When your highest court holds that a corporation, itself a "legal fiction", is a person with political rights - you have a real problem. When that same top court holds that corporations cannot be restrained from dominating the political process with massive infusions of money for election advertising and campaign contributions - you have a real problem.
As Stiglitz powerfully chronicles in "The Price of Inequality
" the great preponderance of inequality in the U.S. is neither merit- nor market-based. It is legislated, enacted by the people elected to represent the people but instead serving the contrary interests of the few and their corporations. This sort of inequality takes many forms - tax breaks and outright exemptions, subsidies, grants, deferrals and, quite regularly, the transfer of national assets such as water either for free or far below value. This is a "trickle up" economy where wealth finally crystallizes in the accounts of the investor or rentier
America has been our laboratory for this experiment in free market fundamentalism, neoliberalism. What are the observed results? A gutted middle class no longer empowered economically or politically; wage stagnation; inequality of all forms; the collapse of social mobility; the rise of the precariat
; the formation of the narrowly held, corporate media cartel becoming an instrument of conditioning and distracting the populace; transactional governance (the "bought and paid for" Congress) and illiberal democracy; and the wholesale, unearned transfer of wealth from the many and from the state, to the few.
So, remind me why Canadians want to go down this road? Make no mistake, that is what we are doing.
We're trapped and so long as we submit to political leadership in thrall to market fundamentalism, we'll become ever more tightly trapped. Tom Mulcair caught hell for his support of both Thatcherism and the Canada-Europe free trade deal, the Comprehensive Economic and Trade Agreement
(CETA). One NDP apologist came to Mulcair's defence saying it was preferrable that we trade with Europe because of its social democracy. Oh I know - they're thinking of old Klaus with his alpine hat and lederhosen toiling away in the Black Forest banging out cuckoo clocks.
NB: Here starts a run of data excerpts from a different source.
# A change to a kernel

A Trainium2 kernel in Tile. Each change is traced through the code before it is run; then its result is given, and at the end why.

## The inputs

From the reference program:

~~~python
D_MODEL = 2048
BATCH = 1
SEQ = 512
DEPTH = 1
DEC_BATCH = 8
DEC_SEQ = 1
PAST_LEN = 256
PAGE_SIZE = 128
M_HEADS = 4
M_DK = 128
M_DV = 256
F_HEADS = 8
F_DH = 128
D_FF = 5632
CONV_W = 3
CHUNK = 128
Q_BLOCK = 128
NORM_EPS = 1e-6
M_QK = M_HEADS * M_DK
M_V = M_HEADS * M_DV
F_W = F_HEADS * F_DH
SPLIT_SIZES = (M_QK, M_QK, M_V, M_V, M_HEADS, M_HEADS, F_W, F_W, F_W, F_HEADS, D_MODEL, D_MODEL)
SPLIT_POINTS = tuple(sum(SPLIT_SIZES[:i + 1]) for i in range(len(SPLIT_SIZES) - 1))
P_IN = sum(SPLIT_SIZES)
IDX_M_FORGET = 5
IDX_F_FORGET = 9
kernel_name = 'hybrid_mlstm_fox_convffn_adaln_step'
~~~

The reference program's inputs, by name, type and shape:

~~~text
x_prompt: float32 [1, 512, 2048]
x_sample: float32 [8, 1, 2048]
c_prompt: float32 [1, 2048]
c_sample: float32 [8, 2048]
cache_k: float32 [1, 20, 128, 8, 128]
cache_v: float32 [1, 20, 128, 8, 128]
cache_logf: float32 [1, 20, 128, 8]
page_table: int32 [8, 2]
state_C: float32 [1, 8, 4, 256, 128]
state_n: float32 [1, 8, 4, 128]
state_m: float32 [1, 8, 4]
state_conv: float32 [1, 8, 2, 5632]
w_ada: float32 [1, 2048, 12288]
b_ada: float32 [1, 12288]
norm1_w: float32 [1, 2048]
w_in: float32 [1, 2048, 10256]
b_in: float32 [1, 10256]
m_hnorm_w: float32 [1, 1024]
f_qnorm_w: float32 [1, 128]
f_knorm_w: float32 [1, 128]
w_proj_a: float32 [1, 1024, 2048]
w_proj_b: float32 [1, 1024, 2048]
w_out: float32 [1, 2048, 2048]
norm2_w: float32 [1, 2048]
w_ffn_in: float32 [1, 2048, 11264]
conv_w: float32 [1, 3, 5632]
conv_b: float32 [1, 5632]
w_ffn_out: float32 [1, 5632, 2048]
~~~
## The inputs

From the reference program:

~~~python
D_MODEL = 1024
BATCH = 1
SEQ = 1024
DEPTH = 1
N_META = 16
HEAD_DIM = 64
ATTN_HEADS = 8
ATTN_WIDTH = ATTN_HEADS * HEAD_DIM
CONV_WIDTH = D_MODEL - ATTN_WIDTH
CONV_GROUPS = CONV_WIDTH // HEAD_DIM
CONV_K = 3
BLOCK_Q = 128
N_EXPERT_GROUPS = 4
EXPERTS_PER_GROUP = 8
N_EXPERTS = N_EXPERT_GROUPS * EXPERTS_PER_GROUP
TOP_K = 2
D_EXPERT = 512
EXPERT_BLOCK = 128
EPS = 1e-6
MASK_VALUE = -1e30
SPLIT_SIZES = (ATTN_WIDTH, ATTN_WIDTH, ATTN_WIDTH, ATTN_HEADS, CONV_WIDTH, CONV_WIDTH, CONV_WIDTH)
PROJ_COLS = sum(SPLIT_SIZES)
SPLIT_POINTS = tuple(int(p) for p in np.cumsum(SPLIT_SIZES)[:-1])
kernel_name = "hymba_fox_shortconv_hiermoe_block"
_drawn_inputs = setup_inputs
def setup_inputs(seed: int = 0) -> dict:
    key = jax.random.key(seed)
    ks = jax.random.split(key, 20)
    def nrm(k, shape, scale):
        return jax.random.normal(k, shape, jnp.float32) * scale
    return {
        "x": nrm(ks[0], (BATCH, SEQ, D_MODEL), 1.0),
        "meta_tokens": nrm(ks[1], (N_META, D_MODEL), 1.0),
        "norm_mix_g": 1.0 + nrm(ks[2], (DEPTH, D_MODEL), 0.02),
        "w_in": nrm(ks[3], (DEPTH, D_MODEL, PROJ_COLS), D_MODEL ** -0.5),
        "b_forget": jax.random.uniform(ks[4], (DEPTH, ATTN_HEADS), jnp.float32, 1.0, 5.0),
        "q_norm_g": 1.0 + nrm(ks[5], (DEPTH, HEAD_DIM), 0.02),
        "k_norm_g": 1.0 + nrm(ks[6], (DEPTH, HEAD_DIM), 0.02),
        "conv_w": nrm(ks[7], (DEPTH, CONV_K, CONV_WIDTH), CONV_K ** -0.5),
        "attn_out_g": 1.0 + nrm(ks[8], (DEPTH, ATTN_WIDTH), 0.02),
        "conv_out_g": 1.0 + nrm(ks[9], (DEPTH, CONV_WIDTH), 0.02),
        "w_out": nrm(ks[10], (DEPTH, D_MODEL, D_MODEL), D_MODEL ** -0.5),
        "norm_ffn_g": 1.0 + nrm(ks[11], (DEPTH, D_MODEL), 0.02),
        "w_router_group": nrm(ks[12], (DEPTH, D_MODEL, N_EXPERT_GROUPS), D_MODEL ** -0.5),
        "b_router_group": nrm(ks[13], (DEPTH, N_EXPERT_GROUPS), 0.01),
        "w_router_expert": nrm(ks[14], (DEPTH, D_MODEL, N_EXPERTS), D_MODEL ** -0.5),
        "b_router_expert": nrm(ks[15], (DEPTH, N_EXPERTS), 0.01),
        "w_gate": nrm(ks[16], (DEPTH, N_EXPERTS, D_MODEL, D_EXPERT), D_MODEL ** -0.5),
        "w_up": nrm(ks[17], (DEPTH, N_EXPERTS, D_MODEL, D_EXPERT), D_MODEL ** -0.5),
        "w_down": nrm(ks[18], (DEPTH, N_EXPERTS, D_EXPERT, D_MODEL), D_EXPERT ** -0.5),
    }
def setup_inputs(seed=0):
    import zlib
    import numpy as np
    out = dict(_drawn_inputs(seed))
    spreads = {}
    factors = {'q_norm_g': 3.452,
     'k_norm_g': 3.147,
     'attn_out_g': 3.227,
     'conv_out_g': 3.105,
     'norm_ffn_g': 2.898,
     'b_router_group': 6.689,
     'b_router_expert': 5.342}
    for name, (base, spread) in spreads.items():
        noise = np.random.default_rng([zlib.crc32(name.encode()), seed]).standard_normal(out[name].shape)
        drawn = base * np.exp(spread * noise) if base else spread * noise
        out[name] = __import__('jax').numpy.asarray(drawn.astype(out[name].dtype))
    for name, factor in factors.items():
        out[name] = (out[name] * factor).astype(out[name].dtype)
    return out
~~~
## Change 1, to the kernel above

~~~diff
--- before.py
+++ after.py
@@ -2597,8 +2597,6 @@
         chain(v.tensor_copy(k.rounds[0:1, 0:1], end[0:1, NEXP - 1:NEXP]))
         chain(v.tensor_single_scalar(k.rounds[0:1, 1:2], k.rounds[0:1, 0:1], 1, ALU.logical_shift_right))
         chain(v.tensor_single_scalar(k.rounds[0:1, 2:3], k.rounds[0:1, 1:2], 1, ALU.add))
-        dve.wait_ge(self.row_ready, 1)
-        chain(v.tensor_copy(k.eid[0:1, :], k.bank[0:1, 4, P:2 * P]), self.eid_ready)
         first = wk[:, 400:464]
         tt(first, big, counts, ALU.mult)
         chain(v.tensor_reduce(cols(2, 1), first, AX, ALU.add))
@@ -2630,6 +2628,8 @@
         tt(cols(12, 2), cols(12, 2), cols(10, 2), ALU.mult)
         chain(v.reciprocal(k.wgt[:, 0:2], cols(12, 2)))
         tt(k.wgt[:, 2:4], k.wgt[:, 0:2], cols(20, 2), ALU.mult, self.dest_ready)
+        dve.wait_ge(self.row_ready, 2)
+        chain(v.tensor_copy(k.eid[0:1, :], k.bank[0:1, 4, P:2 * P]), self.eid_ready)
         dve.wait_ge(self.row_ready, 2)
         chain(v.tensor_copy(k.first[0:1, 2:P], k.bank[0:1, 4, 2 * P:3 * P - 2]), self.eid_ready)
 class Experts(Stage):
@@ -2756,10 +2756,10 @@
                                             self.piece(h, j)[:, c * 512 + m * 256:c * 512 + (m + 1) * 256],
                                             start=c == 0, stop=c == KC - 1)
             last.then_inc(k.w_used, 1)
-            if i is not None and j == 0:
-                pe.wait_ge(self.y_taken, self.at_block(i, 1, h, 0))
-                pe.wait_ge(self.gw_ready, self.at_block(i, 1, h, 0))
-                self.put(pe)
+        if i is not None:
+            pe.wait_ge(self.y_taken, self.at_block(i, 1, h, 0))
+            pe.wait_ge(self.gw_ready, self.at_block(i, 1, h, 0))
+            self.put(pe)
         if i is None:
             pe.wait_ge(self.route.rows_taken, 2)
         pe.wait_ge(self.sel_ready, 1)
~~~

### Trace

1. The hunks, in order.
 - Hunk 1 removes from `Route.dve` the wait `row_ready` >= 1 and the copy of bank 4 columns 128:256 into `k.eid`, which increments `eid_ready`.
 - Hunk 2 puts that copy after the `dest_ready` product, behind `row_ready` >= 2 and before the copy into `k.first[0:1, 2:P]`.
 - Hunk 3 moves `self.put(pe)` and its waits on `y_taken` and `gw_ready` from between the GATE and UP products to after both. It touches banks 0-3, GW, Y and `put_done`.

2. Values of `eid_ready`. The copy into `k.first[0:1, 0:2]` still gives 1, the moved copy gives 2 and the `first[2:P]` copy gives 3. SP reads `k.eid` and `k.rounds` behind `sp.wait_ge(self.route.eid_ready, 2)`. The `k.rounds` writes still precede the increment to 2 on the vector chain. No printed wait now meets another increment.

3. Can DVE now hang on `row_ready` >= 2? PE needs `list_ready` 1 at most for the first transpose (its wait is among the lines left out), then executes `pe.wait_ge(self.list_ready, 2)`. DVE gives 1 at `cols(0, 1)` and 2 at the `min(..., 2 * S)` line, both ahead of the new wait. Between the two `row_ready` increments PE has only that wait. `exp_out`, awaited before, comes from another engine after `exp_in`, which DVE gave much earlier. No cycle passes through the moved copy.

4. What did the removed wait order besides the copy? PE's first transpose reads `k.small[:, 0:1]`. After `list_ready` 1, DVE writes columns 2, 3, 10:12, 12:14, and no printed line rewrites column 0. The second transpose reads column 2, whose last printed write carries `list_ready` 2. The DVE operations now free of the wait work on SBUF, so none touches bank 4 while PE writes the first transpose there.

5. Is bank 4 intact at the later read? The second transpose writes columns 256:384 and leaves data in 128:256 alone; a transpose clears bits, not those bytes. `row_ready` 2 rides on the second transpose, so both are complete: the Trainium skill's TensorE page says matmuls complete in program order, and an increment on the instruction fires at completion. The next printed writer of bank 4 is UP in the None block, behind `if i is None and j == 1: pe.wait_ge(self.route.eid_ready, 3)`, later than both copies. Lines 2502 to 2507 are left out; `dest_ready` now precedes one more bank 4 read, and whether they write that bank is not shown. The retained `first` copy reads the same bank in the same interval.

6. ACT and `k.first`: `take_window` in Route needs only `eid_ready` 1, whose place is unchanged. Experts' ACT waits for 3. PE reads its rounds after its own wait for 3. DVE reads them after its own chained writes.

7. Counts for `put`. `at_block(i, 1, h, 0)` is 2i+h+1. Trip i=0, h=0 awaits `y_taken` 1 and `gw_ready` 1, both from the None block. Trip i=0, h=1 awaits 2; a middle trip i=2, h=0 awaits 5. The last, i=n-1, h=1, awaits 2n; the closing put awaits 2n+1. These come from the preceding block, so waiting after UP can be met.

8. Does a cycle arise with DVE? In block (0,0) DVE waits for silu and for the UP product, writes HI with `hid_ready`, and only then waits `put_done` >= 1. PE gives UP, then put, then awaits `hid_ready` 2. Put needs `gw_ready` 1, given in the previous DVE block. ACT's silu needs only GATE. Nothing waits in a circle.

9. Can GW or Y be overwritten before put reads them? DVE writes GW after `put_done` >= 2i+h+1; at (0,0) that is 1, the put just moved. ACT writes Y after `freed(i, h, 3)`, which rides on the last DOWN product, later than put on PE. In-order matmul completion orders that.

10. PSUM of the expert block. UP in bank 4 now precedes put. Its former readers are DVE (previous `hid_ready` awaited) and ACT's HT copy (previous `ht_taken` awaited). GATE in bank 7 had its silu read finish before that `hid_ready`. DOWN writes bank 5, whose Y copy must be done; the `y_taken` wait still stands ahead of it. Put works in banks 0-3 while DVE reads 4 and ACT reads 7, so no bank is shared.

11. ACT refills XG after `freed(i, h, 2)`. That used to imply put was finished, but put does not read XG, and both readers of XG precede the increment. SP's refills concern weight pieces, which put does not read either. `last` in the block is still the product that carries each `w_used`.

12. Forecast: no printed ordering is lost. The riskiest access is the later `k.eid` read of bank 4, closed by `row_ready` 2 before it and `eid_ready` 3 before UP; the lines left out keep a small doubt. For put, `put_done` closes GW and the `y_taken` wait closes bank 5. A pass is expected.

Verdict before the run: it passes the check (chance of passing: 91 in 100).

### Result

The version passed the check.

I guess that person didn't notice that Europe is on fire with discontent triggering uprisings from Athens to London. There's not a lot of social democracy on display in the U.K. and it's being ruthlessly suppressed in Greece with Spain, Portugal and Italy soon to follow. They didn't notice the rise of fascism in Britain, France, Germany and as far east as Hungary where it holds power. Neo-nationalism is on the march and it is very angry.
Is there no way out? Sure there is but we'll never find the exit door until we get up and look for it, something for which our political caste shows no appetite.
We need motivation to demand something better. That begins by recognizing everything we're giving up and what's being steadily drained from us in every context - economically, socially, politically, democratically - through free market fundamentalism. This is not theoretical. It is not hypothetical. It is real. We are living it and we all know that we're feeling it.
A good way to start is to read a few books. Here are some I would recommend.
David Harvey, A Brief History of Neoliberalism.
Joseph Stiglitz, The Price of Inequality.
Gar Alperovitz, What Then Must We Do?
Naomi Klein, This Changes Everything.
Thomas Prugh, Natural Capital and Human Economic Survival.
Paul Craig Roberts, The Failure of Laissez Faire Capitalism.
Herman Daly, Beyond Growth.
Fareed Zakaria, The Future of Illiberal Democracy at Home and Abroad.
Roubini and Mihm, Crisis Economics.
Naomi Klein, The Shock Doctrine.
If you read those ten books you'll see market fundamentalism in the raw and you'll grasp what will befall us, and especially our kids and grandkids, if we don't get out from under it.
It all begins by understanding what we're up against.